#### Record extracts ####

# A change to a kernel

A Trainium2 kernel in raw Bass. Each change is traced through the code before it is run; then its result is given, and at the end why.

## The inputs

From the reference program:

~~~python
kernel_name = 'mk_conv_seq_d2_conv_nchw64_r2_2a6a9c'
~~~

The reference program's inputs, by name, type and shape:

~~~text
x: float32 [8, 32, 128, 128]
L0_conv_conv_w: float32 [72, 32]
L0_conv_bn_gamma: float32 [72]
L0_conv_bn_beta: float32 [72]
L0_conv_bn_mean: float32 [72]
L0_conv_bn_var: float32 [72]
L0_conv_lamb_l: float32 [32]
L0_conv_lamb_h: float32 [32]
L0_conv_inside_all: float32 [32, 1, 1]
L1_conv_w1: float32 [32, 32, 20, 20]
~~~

####

**Problem to solve**
From the line containing "x: float32 [8, 32, 128, 128]" down to the last line of the data, transcribe every line exactly; nothing else should appear.

**Exercise answer**
x: float32 [8, 32, 128, 128]
L0_conv_conv_w: float32 [72, 32]
L0_conv_bn_gamma: float32 [72]
L0_conv_bn_beta: float32 [72]
L0_conv_bn_mean: float32 [72]
L0_conv_bn_var: float32 [72]
L0_conv_lamb_l: float32 [32]
L0_conv_lamb_h: float32 [32]
L0_conv_inside_all: float32 [32, 1, 1]
L1_conv_w1: float32 [32, 32, 20, 20]
~~~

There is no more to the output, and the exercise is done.